Analysis of rods in pde6a^Q70X zebrafish during development. Representative confocal images of the retina of pde6a^WT and pde6a^Q70X zebrafish obtained after immunostaining of rods with a Rho4d2 antibody highlighting Rhodopsin (red) at 5 dpf (A) and 21 dpf (B). The nuclei were counterstained with DAPI (blue). Scale bar = 30 μm. (C,D) Quantification of the total area of rod outer segments normalized against the length of the retinal section, based on three independent measurements of larvae per group at 5 dpf (C) and 21 dpf (D).
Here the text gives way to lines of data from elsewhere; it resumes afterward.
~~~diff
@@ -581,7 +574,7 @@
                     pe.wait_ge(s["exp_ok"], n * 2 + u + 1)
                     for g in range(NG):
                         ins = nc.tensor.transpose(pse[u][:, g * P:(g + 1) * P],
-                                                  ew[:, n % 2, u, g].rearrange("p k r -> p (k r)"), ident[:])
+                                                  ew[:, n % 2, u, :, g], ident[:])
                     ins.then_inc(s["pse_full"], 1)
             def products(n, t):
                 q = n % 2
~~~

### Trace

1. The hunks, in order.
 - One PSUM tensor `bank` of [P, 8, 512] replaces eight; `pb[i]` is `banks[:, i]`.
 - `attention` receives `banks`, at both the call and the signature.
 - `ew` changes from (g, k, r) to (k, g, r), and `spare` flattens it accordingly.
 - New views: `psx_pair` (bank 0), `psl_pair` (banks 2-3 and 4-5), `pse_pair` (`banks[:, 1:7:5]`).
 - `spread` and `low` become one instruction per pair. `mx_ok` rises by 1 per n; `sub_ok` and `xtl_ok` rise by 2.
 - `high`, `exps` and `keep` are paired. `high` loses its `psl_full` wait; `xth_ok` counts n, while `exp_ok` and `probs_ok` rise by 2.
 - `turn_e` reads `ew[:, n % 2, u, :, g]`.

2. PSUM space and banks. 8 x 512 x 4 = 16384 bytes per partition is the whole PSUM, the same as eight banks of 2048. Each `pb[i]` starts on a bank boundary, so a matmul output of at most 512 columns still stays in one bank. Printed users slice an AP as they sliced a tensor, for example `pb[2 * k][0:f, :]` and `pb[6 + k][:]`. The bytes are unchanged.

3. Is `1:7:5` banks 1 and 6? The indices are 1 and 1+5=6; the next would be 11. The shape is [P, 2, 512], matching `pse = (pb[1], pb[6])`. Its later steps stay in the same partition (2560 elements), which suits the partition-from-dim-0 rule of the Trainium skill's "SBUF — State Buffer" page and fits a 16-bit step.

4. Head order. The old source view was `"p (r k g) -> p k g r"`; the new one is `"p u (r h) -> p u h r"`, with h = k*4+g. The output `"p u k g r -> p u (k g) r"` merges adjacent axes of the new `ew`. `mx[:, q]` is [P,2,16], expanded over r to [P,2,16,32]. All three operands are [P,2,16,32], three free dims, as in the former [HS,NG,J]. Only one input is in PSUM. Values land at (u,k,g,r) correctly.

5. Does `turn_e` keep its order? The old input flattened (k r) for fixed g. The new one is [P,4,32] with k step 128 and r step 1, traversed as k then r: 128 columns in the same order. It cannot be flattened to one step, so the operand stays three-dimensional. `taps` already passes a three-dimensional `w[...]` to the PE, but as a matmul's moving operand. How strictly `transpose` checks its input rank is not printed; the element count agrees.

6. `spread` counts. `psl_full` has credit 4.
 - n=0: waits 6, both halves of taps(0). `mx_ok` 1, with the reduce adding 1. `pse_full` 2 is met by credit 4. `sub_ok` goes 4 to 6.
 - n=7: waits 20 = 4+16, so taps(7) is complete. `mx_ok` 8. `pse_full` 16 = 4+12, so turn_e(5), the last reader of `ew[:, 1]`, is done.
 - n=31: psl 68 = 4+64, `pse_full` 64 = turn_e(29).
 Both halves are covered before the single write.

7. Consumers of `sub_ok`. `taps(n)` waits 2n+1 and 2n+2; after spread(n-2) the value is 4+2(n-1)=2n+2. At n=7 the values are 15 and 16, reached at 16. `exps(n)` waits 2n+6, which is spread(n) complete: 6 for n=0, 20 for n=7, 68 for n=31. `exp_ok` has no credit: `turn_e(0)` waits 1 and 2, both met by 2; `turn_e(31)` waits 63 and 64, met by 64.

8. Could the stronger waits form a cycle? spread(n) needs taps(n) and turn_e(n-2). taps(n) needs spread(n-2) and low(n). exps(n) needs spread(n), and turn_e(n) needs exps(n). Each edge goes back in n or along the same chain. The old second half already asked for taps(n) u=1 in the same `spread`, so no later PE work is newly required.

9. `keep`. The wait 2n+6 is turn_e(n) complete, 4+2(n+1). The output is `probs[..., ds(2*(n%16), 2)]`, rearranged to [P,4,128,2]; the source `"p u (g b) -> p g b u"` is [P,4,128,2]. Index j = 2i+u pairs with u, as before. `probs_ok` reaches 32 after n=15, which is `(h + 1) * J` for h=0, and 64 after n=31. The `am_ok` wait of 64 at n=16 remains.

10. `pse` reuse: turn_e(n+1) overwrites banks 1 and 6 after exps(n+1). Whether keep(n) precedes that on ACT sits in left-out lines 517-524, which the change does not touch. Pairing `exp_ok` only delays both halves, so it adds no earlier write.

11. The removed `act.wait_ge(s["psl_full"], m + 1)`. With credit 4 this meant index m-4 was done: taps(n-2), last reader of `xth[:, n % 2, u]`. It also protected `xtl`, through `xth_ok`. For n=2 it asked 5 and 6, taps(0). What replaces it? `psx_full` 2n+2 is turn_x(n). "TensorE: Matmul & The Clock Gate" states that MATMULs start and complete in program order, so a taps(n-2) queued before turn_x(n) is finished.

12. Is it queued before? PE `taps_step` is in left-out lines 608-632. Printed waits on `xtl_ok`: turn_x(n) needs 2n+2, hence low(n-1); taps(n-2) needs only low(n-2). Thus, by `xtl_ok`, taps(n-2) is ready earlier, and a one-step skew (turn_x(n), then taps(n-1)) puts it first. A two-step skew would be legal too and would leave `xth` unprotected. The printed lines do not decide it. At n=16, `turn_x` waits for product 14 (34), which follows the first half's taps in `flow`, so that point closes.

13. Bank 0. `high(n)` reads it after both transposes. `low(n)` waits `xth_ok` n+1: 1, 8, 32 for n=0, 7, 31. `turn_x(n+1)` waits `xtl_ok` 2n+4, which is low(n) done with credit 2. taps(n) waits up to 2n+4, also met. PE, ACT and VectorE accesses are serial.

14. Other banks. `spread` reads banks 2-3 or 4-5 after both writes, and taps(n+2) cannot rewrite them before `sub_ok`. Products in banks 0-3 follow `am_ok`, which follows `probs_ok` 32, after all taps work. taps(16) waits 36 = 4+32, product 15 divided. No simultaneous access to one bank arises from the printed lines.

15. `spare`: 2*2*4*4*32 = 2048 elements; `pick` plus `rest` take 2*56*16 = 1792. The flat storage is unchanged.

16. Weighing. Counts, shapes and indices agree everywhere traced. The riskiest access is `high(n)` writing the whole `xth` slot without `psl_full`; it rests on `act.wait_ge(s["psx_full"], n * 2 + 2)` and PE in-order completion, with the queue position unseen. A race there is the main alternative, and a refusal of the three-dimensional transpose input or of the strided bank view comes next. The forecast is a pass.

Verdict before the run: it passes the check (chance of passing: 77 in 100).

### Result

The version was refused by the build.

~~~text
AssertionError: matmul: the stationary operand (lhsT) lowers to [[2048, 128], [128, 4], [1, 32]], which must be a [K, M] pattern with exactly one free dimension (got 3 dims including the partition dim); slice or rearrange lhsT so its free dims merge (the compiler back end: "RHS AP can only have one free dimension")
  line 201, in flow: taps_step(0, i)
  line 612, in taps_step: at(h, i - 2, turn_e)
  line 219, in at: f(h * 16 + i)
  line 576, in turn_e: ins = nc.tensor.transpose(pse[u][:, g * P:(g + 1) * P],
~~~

The number of animals is indicated within the columns. ^∗p < 0.05, ^∗∗p < 0.01.

FIGURE 7

Analysis of cones in pde6a^Q70X zebrafish during development. Representative confocal images of the retina of pde6a^WT and pde6a^Q70X zebrafish obtained after immunostaining of cones with a Zpr-1 antibody (green) at 5 dpf (A) and 21 dpf (B). Nuclei were highlighted with DAPI (blue). Scale bar = 30 μm. (C,D) Quantification of the number of cones normalized against the length of the retinal section, based on three independent measurements of larvae per group at 5 dpf (C) and 21 dpf (D). The number of animals is indicated within the columns. ^∗∗∗p < 0.001.

FIGURE 8

Analysis of activated Caspase-3 positive cells in pde6a^Q70X zebrafish during development. (A,B) Representative confocal images of the retina of pde6a^WT and pde6a^Q70X zebrafish obtained after immunostaining of the retinal section with activated Caspase-3 antibody (red) at 5 dpf (A) and 21 dpf (B). Nuclei were highlighted with DAPI (blue). Scale bar = 30 μm. (C,D) Quantification of the number of activated Caspase-3 positive cells in the entire retina based on three independent measurements of larvae per group at 5 dpf (C) and 21 dpf (D). The number of animals is indicated within the columns. ** p < 0.01, ***p < 0.001.